My learning curve has always been rather shallowly inclined; I take to new information intuitively and synthetically. Thus I was found by my first in-world paramour (though I didn't know it then) at an asian-themed store scouting for freebies. K.A. approached me with refreshing tact: "Hello Shrutiyan; I see that you're new here...would you like a little help looking around?" She was beautiful, clad in a provocatively skin-tight red outfit, and continued to speak in a way that indicated both sensitivity and intelligence, always the surest way to infiltrate my defenses. We shopped and talked for hours, her instructing me on the basics of interaction in this place (I hadn't yet discovered how to read a profile), of the many things this world had to offer in the way of creation, communion, and of course consumption. All the while K.A. had been complimenting me; my beauty, my uniqueness in a world of amazonian white women (I'm on the shorter side of a darker ethnicity), and my charming naivete. After outfitting me in an acceptable frog-collared asian silk shirt and some low-rise black pants, both far exceeding my Analog attire sexiness by several magnitudes yet emphatically tame for this world, she took me home to her "apartment in the sky" (I did not yet understand skyboxes, or even the beginning of the newly expanded physical boundaries here). She had hinted several times about the (dare I say it?) rampant sexuality that pervaded the aether in SL; I related how I had already fended off several hackneyed advances from equally inexperienced avatars. Soon we began to confide in each other, something I would later learn to do with much greater discretion: who our Analog selves were, the persons behind the masks. Our flirtation became more concrete, tangible....
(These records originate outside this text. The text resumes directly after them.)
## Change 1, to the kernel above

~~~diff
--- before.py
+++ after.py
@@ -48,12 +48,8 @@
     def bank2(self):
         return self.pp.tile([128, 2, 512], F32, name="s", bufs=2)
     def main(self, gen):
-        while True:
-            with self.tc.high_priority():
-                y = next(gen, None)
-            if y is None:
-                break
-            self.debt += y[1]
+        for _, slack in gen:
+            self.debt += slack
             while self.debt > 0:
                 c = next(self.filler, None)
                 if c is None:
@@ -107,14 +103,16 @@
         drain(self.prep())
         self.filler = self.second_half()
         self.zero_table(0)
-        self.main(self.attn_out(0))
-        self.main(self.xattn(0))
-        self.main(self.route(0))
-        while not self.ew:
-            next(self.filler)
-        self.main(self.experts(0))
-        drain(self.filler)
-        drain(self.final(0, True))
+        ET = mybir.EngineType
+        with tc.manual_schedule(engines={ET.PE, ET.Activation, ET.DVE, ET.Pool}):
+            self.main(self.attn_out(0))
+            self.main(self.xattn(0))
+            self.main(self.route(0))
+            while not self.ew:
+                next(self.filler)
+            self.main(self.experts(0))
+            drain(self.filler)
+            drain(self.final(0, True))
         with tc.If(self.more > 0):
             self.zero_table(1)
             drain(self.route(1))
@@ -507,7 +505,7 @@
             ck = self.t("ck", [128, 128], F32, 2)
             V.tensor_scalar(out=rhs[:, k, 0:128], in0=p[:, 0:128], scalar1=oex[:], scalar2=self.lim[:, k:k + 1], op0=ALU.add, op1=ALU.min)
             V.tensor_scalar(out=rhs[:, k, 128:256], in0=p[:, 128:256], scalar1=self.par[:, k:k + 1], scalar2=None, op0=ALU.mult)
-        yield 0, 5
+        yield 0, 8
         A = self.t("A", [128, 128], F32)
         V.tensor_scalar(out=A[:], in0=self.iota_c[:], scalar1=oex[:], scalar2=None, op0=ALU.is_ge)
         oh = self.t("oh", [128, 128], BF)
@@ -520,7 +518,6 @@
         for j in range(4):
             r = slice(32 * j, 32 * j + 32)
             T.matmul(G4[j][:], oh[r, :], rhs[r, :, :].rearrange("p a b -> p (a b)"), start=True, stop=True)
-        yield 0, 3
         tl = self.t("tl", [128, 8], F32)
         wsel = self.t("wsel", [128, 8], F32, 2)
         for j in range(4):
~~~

K.A.: "Click on the pink ball. It will ask you to animate your avatar; click 'Yes'." In retrospect, Dante Alighieri invariably associates with this moment: All hope abandon ye who enter here.

Here I was, making love to a woman in texted chat, sitting at my computer in an office in Mumbai, seeing my cartoon representation glide through a series of positions I was in turn familiar with and pleasantly surprised at, feeling things I had yearned for without recompense for far too long. How I wish I had known how to save that chat, but like the Analog, that moment is enshrined in the gossamer film of memory alone. And it was the moment my life had changed. No longer was I ensconced in a world of convention and limitation that did not agree with my own attunement, no longer subject to my terms being predicated by Theirs; I was in a place that I could inhabit entirely as an embodiment of my desires, my Id and Ego given form and free reign. K.A. was herself as shocked as I at my aptitude. "A girl of your talents could make a lot of money in this place. Many girls do it, but it's not for everyone. Go out and explore, learn, and find what you love. And always remember me." She then gave me my first money in Second Life; for the first time I felt what I like to call the "Romance of the Transaction". How could I forget?

Since that first meeting I stumbled, then ran, along the path of escorting, discovering the mechanics and the semantics, and discovering a part of myself only dreamed of vicariously until now. I learned to excel, and find my place in it. And I only look back in fond remembrance.